INSTRUCTIONS FOR THE TASK: The listing below holds a line with "col = slice(4" and a line with "NT * p + NT)". Reproduce those two lines exactly, plus everything between them.
─── DATA FOR THIS TASK
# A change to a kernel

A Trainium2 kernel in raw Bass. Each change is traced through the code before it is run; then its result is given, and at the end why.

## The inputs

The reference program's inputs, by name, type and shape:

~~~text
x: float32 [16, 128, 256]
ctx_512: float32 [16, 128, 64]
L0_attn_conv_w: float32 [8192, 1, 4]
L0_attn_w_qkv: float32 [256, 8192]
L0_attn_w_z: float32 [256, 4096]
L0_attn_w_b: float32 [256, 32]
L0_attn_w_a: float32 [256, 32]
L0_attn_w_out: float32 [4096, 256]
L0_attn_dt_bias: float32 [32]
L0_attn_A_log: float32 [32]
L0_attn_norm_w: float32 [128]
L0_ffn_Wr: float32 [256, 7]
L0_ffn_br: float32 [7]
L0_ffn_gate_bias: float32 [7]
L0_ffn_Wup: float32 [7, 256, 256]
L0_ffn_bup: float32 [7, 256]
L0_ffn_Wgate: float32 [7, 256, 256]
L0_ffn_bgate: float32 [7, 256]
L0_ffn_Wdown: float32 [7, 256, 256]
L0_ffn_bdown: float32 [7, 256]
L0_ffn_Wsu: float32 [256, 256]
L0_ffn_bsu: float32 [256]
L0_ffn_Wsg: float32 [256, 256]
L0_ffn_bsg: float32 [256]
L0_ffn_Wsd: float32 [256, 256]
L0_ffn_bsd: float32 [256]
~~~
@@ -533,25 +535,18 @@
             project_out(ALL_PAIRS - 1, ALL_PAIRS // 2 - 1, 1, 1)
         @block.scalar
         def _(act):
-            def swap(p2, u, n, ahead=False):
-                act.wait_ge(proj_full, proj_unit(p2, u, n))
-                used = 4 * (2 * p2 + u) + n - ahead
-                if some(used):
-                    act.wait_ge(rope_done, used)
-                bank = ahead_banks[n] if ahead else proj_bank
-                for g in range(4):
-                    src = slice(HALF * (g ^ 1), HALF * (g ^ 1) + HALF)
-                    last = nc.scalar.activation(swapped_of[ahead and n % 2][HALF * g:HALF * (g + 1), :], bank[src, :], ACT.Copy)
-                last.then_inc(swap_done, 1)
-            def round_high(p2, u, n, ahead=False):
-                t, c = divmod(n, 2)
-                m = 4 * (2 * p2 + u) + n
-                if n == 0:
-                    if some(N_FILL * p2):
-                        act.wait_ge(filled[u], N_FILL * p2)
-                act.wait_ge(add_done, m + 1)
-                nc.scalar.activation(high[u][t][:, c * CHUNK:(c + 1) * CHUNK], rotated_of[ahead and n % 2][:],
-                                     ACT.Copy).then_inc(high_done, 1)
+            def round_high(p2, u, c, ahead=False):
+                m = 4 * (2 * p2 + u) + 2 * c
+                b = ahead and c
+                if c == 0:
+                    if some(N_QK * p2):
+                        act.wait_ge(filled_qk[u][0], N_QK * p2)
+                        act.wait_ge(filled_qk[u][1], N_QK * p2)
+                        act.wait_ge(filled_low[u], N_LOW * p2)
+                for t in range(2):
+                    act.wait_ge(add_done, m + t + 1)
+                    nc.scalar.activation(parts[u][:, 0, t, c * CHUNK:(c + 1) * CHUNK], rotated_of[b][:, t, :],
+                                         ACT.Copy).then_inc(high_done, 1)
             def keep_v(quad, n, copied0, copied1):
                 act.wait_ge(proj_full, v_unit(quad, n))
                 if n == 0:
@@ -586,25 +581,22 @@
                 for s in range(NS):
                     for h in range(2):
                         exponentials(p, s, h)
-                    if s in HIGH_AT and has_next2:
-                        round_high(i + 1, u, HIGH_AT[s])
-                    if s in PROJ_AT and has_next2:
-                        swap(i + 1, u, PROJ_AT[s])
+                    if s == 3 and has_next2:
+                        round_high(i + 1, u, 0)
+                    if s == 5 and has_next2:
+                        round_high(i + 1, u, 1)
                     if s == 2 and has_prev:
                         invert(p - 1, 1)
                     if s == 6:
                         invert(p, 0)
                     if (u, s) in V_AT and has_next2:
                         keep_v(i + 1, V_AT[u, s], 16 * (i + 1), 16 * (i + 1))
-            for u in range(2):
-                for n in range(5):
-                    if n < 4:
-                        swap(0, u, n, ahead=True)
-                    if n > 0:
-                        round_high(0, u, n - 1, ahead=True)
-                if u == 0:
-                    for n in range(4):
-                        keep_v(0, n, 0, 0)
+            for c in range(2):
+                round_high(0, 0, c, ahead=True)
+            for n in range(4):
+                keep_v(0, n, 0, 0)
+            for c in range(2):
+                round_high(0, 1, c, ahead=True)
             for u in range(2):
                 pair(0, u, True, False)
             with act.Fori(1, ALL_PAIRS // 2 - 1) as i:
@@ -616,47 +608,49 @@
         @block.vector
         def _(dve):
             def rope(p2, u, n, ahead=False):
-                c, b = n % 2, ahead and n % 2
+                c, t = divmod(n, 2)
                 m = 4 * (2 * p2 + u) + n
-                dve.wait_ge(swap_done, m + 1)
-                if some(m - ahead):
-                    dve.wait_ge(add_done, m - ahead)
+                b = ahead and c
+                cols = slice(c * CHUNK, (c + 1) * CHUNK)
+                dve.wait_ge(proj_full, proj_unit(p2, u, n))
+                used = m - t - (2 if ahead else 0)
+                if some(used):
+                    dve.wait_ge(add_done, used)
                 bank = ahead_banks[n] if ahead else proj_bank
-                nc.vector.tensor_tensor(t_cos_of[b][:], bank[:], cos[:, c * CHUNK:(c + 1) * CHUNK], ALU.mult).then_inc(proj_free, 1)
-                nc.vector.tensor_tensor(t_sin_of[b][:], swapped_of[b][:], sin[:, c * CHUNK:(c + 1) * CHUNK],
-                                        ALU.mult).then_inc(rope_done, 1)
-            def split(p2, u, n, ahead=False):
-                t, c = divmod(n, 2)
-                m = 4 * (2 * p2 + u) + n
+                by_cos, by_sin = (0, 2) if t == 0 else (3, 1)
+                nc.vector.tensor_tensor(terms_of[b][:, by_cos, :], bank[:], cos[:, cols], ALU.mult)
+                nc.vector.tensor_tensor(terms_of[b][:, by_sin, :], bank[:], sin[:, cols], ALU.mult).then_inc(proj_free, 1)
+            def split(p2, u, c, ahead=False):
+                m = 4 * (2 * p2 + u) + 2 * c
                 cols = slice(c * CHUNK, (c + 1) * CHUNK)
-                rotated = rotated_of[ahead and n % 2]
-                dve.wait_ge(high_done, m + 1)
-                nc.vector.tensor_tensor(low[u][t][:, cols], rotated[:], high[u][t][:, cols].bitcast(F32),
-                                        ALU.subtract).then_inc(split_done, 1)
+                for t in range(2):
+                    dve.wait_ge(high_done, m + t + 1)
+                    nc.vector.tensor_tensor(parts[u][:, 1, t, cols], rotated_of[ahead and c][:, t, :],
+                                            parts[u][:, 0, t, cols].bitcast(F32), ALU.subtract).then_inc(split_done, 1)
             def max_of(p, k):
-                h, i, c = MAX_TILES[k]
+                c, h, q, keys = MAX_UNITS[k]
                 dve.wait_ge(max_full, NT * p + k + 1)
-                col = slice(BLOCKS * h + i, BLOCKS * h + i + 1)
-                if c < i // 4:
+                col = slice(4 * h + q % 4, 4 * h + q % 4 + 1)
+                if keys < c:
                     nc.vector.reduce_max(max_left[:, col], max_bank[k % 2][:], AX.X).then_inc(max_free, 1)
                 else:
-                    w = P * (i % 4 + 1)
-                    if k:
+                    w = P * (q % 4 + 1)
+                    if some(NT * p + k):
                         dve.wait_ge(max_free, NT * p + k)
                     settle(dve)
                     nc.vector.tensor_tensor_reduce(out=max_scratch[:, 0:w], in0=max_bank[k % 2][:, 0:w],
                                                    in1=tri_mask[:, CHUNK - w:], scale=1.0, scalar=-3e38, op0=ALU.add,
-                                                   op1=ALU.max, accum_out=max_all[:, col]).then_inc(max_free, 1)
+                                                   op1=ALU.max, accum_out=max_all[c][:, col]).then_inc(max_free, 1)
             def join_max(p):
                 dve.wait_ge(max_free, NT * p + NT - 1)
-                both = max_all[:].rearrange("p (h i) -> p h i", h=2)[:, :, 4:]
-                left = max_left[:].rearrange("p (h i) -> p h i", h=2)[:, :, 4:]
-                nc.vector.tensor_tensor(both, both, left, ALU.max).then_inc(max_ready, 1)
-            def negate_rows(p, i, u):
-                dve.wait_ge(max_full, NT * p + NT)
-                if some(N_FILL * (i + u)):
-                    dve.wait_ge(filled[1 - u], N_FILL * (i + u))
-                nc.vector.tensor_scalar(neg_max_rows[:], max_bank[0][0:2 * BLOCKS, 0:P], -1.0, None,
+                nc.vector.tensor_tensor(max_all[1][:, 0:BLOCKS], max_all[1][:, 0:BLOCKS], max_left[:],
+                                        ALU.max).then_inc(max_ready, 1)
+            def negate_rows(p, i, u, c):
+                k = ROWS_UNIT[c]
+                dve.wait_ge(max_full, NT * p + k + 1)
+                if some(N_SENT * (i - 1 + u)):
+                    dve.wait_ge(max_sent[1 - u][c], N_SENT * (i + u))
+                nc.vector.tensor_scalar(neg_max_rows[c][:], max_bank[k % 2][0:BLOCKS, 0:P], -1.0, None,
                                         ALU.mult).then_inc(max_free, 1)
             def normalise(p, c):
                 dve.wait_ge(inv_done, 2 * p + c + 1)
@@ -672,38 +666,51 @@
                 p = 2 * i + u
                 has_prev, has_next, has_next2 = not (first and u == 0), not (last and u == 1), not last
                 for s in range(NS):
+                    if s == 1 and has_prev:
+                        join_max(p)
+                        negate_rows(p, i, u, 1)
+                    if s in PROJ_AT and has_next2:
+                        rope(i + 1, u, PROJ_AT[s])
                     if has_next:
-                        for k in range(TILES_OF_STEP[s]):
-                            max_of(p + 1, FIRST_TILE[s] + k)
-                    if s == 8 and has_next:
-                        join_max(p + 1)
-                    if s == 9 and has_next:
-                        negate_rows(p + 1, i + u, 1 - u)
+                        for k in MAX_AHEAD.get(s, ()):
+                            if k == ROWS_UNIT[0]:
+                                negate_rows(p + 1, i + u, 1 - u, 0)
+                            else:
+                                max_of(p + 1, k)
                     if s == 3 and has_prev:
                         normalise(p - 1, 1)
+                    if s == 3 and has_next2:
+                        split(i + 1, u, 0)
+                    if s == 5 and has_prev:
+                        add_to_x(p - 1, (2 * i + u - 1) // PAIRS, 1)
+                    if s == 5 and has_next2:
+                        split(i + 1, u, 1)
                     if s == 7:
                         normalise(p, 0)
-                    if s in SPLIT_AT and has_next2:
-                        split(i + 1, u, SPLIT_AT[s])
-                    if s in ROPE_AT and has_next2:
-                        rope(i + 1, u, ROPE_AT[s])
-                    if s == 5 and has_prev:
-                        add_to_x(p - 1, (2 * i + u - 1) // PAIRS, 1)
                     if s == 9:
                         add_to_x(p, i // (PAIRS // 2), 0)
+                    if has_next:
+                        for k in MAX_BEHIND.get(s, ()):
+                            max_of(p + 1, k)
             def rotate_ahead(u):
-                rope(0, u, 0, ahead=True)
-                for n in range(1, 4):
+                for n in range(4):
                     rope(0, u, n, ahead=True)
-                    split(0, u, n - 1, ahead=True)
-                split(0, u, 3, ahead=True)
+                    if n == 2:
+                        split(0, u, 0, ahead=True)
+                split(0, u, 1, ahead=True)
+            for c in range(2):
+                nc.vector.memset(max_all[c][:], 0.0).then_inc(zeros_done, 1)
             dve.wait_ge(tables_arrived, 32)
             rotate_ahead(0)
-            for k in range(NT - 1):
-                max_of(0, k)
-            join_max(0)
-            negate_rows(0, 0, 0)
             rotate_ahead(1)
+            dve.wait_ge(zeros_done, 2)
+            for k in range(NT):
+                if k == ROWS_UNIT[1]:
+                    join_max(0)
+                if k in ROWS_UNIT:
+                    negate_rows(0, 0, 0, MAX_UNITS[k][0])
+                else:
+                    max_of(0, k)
──────
RESULT OF THE EXERCISE:
+                col = slice(4 * h + q % 4, 4 * h + q % 4 + 1)
+                if keys < c:
                     nc.vector.reduce_max(max_left[:, col], max_bank[k % 2][:], AX.X).then_inc(max_free, 1)
                 else:
-                    w = P * (i % 4 + 1)
-                    if k:
+                    w = P * (q % 4 + 1)
+                    if some(NT * p + k):
                         dve.wait_ge(max_free, NT * p + k)
                     settle(dve)
                     nc.vector.tensor_tensor_reduce(out=max_scratch[:, 0:w], in0=max_bank[k % 2][:, 0:w],
                                                    in1=tri_mask[:, CHUNK - w:], scale=1.0, scalar=-3e38, op0=ALU.add,
-                                                   op1=ALU.max, accum_out=max_all[:, col]).then_inc(max_free, 1)
+                                                   op1=ALU.max, accum_out=max_all[c][:, col]).then_inc(max_free, 1)
             def join_max(p):
                 dve.wait_ge(max_free, NT * p + NT - 1)
-                both = max_all[:].rearrange("p (h i) -> p h i", h=2)[:, :, 4:]
-                left = max_left[:].rearrange("p (h i) -> p h i", h=2)[:, :, 4:]
-                nc.vector.tensor_tensor(both, both, left, ALU.max).then_inc(max_ready, 1)
-            def negate_rows(p, i, u):
-                dve.wait_ge(max_full, NT * p + NT)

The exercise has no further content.